Mi sono sempre piaciuti gli ossimori. Hanno un che di affascinante e ricordo che spesso, nelle lunghe tratte automobilistiche vacanziere, con i miei bimbi (poveri…) facevamo a gara a chi ne trovava di più: dal silenzio assordante alla dolce amarezza, dal magico realismo al caos calmo, dall’insopportabile leggerezza (alla Kundera) alla lucida follia e via dicendo. Ecco perché qualche giorno fa, a Linkontro, nell’annuale mitico evento in Sardegna organizzato da NIQ, quando l’amico Paolo Grue, Presidente e Ceo di Procter & Gamble, ha parlato di leadership vulnerabile, ho dapprima sorriso dei miei ricordi e ancor più accentuato la mia concentrazione all’ascolto. Tutto ciò che ha detto mi ha trovato perfettamente d’accordo.
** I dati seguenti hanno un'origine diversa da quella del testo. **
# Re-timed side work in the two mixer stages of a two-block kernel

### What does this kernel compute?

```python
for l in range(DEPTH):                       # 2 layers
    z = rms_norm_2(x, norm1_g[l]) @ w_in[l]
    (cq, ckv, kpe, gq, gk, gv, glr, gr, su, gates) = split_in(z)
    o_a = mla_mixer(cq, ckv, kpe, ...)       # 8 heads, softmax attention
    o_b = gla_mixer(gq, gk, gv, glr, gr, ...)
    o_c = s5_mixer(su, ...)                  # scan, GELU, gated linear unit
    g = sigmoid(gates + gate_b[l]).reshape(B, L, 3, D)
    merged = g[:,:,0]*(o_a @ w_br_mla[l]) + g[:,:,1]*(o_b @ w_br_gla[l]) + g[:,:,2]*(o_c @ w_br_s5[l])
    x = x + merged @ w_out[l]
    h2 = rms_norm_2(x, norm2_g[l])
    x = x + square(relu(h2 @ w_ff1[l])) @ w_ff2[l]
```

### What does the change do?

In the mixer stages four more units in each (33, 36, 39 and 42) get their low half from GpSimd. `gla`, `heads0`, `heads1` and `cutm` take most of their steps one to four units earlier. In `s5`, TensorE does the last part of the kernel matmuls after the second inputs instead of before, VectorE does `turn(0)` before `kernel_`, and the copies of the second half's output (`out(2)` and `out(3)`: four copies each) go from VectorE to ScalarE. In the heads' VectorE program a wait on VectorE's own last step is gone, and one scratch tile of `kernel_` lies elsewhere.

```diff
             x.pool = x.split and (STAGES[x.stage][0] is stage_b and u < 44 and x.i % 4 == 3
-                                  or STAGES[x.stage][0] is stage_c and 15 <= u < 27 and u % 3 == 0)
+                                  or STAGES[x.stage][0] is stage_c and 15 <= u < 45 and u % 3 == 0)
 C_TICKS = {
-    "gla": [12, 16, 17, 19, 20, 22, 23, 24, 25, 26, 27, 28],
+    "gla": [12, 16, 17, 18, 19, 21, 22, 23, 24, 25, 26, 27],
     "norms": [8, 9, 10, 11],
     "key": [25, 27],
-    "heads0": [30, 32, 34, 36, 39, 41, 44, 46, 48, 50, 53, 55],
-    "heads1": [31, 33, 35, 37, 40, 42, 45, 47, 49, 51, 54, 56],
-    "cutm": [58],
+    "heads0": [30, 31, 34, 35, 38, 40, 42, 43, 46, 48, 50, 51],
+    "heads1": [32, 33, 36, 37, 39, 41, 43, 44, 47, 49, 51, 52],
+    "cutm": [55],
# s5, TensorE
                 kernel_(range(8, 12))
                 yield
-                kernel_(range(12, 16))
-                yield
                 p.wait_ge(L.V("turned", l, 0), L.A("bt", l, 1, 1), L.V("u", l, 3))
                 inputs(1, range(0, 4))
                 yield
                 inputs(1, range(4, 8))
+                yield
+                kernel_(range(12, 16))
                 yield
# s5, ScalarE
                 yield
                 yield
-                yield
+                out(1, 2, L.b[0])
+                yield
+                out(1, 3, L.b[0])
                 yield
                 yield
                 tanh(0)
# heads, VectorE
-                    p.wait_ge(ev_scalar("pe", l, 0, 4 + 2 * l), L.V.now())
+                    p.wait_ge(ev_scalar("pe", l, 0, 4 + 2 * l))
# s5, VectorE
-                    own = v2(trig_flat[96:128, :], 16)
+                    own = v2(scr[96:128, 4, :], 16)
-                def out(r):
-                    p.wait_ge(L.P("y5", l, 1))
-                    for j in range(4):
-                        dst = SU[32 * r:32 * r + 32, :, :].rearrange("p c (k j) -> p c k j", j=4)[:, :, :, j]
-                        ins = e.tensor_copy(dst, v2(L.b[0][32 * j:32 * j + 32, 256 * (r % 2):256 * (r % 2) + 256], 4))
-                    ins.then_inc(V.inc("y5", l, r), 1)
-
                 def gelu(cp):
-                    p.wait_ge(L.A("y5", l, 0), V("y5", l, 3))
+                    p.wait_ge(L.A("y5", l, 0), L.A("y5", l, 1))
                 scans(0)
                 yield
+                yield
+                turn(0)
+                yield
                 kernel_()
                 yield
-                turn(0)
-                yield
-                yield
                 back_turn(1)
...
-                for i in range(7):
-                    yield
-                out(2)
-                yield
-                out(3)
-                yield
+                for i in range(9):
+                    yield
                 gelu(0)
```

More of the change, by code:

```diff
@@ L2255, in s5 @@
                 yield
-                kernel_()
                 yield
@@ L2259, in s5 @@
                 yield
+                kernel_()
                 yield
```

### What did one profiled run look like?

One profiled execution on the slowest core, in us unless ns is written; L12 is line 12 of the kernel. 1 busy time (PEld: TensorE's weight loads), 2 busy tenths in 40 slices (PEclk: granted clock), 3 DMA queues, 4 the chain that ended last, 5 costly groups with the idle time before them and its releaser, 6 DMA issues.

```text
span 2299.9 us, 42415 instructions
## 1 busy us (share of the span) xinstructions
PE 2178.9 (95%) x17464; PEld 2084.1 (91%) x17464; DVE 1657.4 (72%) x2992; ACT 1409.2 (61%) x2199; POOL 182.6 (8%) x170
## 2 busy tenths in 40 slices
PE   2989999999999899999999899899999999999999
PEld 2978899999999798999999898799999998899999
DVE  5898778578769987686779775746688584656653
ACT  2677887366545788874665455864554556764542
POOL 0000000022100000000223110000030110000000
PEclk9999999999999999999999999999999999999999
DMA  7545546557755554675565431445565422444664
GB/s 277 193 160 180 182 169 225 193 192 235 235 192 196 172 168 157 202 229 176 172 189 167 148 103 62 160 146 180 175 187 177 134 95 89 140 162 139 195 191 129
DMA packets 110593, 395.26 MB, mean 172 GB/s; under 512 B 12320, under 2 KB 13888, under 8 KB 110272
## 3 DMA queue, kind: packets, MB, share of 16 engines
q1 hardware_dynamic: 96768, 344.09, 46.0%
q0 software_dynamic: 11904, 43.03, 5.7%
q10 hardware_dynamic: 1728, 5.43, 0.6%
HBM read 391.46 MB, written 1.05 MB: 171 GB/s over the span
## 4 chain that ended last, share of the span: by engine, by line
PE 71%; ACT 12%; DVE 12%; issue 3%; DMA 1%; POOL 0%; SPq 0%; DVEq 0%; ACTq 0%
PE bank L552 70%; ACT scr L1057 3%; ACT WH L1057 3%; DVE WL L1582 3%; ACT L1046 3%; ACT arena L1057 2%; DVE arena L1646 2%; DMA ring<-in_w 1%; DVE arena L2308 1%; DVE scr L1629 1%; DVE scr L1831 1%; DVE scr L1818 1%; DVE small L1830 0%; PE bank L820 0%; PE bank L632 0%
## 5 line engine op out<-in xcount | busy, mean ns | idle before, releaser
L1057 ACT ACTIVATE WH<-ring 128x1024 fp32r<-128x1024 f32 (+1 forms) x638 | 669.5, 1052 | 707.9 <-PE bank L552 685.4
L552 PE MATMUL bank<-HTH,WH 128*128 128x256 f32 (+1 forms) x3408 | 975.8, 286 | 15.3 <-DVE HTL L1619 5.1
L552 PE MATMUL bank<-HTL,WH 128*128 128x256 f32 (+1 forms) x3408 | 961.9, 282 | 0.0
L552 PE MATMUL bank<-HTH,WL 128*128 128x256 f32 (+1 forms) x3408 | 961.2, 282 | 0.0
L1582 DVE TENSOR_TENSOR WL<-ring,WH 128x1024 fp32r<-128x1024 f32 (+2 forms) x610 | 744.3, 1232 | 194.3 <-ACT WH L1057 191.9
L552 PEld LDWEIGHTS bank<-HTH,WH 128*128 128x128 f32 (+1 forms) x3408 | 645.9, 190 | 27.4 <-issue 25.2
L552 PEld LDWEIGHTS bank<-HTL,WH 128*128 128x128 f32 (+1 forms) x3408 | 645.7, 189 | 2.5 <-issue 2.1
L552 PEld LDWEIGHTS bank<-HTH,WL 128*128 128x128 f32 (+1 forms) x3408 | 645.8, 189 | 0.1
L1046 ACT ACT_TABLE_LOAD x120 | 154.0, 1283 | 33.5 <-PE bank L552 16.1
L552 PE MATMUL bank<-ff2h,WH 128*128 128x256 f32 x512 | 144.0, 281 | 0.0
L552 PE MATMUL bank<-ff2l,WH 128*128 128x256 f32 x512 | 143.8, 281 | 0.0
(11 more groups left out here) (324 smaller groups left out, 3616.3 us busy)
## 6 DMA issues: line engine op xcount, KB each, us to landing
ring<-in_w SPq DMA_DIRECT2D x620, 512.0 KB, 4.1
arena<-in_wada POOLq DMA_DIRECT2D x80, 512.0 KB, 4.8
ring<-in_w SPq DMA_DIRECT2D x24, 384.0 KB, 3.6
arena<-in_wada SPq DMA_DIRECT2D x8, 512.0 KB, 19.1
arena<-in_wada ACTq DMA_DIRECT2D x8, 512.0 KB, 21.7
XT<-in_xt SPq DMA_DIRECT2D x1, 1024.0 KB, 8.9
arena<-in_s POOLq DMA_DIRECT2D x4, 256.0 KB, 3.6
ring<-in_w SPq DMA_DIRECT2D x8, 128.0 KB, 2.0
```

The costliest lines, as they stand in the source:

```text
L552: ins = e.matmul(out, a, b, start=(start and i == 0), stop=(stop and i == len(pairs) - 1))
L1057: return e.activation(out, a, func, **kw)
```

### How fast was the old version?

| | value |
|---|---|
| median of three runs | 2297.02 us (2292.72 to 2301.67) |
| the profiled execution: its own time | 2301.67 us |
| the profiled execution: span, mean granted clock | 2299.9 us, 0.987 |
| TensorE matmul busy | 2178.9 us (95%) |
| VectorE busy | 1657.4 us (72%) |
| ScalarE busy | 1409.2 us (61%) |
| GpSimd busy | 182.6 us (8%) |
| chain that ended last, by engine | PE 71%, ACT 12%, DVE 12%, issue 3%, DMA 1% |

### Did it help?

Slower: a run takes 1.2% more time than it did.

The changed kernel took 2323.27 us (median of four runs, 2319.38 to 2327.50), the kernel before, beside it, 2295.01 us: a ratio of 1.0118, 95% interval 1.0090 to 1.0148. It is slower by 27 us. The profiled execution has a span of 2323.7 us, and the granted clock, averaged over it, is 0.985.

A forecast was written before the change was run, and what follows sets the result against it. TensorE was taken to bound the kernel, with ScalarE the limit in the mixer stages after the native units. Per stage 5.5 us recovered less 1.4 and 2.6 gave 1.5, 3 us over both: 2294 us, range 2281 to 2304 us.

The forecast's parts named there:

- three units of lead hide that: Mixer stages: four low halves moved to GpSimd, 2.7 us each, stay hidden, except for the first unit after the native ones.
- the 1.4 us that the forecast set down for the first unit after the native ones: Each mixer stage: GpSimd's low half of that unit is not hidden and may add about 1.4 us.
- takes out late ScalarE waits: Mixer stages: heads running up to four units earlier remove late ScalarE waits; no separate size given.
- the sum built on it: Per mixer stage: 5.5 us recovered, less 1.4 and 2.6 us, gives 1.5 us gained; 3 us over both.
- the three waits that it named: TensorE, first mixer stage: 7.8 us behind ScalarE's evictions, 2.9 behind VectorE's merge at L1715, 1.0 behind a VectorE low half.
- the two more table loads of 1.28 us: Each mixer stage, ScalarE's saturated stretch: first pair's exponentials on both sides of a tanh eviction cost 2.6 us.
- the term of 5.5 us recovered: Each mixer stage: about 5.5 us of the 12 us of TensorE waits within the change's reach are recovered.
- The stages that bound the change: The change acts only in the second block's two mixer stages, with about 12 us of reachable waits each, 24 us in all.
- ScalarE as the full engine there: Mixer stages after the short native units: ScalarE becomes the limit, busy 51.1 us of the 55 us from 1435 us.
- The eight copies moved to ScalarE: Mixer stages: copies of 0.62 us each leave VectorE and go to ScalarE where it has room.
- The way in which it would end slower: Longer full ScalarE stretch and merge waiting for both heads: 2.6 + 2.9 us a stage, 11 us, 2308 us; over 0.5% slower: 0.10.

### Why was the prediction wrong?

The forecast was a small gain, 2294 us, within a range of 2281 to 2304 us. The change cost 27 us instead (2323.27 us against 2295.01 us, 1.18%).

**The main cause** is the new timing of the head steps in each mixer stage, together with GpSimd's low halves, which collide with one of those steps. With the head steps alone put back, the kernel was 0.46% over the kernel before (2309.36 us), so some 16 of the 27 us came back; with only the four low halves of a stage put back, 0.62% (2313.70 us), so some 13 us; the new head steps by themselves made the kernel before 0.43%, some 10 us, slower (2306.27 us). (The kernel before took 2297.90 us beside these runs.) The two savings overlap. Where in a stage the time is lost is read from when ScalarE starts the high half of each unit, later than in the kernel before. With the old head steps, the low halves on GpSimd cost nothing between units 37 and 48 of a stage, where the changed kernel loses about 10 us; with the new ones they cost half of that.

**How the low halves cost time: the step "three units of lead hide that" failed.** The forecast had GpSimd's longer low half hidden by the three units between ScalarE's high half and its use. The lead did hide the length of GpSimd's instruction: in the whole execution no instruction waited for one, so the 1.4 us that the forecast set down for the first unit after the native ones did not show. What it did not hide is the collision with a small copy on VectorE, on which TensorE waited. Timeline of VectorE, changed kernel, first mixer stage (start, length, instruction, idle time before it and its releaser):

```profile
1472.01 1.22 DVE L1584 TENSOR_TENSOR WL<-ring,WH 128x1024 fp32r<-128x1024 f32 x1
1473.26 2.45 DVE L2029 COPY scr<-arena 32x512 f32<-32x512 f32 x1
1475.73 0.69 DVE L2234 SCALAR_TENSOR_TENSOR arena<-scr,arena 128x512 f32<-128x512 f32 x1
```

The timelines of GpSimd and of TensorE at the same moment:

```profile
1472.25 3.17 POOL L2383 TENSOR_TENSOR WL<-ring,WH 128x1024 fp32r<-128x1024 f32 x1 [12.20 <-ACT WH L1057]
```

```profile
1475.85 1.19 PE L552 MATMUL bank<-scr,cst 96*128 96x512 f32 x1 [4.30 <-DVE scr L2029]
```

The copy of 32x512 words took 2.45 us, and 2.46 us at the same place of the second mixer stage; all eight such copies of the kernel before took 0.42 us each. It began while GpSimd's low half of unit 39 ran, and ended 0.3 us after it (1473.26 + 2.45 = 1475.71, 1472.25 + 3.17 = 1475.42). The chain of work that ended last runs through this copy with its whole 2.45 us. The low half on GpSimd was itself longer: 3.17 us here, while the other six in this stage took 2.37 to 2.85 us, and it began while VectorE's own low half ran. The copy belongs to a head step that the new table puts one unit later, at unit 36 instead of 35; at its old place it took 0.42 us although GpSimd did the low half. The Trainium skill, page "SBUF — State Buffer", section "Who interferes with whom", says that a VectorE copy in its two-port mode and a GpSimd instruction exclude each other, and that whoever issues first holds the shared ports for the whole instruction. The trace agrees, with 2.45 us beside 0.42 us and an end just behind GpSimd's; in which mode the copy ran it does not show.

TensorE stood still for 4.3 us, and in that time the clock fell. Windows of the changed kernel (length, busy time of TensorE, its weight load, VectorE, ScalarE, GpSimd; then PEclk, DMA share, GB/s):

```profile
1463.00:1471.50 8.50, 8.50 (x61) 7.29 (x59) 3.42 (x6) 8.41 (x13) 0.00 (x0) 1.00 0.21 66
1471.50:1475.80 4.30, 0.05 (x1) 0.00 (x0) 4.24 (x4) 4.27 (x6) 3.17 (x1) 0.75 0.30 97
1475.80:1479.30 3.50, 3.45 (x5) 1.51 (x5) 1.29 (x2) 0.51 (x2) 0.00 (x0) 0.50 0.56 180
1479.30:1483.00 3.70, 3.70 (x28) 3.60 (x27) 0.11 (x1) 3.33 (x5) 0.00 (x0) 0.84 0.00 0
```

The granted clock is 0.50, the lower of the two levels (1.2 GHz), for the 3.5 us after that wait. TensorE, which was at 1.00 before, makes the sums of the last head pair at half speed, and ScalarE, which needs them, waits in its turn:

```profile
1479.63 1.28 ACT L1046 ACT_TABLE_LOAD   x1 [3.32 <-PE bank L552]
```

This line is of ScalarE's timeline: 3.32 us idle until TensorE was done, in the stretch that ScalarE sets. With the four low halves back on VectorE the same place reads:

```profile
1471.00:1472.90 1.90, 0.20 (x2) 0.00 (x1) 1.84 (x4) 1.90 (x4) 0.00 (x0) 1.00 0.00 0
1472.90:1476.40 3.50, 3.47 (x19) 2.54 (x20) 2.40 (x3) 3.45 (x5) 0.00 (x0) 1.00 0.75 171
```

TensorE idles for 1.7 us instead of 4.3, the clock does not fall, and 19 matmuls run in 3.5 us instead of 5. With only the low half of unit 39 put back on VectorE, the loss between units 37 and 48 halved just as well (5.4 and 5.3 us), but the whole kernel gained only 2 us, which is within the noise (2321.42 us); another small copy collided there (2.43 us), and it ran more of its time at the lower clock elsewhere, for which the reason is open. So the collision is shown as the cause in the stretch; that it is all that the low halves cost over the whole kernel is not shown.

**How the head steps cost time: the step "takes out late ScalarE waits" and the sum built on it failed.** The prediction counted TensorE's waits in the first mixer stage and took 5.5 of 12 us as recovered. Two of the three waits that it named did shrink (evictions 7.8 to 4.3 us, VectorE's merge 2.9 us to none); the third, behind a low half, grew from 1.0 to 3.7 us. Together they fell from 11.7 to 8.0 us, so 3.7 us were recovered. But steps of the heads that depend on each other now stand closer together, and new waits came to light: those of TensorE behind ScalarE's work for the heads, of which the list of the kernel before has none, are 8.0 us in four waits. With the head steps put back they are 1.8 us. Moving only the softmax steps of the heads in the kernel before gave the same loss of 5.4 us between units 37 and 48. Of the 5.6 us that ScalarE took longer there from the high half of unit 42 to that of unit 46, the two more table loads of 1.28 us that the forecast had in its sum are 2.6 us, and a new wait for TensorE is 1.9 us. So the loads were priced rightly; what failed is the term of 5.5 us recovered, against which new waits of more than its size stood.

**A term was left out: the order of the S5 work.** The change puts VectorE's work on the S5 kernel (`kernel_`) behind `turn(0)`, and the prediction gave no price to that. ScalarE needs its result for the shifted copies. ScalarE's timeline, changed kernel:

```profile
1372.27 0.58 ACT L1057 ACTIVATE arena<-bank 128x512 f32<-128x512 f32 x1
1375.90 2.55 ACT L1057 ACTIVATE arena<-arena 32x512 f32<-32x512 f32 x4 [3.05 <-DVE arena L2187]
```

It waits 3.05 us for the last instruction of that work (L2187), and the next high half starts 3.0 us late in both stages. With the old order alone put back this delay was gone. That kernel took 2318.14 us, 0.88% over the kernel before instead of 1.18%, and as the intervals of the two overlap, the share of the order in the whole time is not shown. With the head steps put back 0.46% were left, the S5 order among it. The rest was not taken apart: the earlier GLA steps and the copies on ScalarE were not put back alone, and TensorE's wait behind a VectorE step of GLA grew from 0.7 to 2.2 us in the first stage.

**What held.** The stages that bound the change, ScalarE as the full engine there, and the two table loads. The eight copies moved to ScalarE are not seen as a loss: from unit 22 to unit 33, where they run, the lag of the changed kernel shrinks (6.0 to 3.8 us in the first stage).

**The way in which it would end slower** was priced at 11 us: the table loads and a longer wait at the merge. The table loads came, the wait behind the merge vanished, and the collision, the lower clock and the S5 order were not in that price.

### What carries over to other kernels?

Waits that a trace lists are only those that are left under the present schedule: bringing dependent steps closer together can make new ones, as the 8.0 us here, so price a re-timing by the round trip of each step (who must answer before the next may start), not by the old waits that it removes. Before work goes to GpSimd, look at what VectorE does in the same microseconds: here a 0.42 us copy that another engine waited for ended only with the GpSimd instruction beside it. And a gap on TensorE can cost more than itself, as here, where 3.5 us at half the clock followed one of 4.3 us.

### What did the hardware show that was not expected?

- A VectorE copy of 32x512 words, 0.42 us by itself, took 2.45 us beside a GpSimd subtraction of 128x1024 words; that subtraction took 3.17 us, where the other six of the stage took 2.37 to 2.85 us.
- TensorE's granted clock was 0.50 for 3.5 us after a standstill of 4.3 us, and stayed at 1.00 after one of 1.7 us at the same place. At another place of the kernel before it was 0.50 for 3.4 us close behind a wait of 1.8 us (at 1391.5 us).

DALL’INFALLIBILITÀ ALLA VULNERABILITÀ
Leadership vulnerabile. Per anni, il modello dominante di leadership è stato quello dell’infallibilità: il capo che sa tutto, che decide da solo, che non mostra mai debolezze. Un archetipo solido, forse rassicurante, ma probabilmente (anzi sicuramente) sempre più inadeguato di fronte alla complessità del presente. Oggi si sta facendo strada un’altra idea di leadership: più umana, più autentica, capace di includere anche la fragilità, l’incertezza, l’ascolto. Una leadership vulnerabile, che non significa assenza di competenza, ma anzi la presenza di coraggio. Come ha scritto Brené Brown, bravissima studiosa della vulnerabilità nelle organizzazioni: “La vulnerabilità è la culla dell’innovazione, della creatività e del cambiamento”. Anche in questo caso sono molto d’accordo.
CAMBIO DI PARADIGMA
Nei contesti aziendali, questo si traduce in qualcosa di molto concreto. Un leader che non si nasconde dietro una maschera di perfezione, ma che sa dire “ho sbagliato”, “non ho tutte le risposte”, “voi cosa ne pensate?” è una figura che non comanda dall’alto, ma guida dall’interno, creando spazi di fiducia e confronto. Mi piace riprendere e sottolineare due concetti semplici ma chiari: “non ho tutte le risposte” non significa che può mancare la competenza. La competenza deve anzi essere conditio sine qua non, ma è differente dalla saccenza di ruolo. E poi, e questo potrebbe essere un cambio di paradigma epocale: il concetto della figura che non comanda dall’alto mette in crisi l’organizzazione funzionale top down, soprattutto dalle nuove generazioni.
La vulnerabilità è una scelta intenzionale, non un’imperfezione. È il contrario della finzione: è ammettere che l’errore fa parte del percorso e che riconoscerlo è il primo passo per migliorare. È trasformare il fallimento di un’attività in apprendimento condiviso. Da errore = problema a errore = innovazione. Questo tipo di leadership genera appartenenza: i collaboratori, i colleghi si fidano di più di chi si mostra umano. E in contesti organizzativi dove il leader è trasparente si sviluppano più facilmente l’innovazione, il senso di iniziativa, l’impegno reciproco. La vulnerabilità, paradossalmente, apre le porte all’intelligenza collettiva In un mondo incerto, dove il cambiamento è continuo, servono leader che sappiano convivere con l’ambiguità, che non abbiano paura di dire “non so, voi che ne pensate?” e che abbiano il coraggio di condividere i propri timori.
SPAZIO ALL’AUTENTICITÀ
In sintesi: vulnerabilità non significa assenza di responsabilità. Un leader vulnerabile è nel contempo anche una guida solida, capace di decisioni ferme, ma è una guida che ascolta prima di parlare, che include invece di controllare, che ispira fiducia attraverso l’autenticità.
La leadership vulnerabile non è una moda, ma una necessità. È il linguaggio della fiducia, della crescita condivisa, del coraggio di essere veri in un tempo che ci chiede di esserlo. Come ben sapete, amo mettere in pratica il mio credo e le mie idee e quindi quale miglior esempio di un leader vulnerabile quello che, terminati gli interessantissimi lavori mattutini a Forte Village, nella competizione pomeridiana dei go kart ottiene sì il miglior tempo di qualificazione, ma in un ardito sorpasso si rompe due costole decollando fuori pista. Dolce dolore di un leader vulnerabile.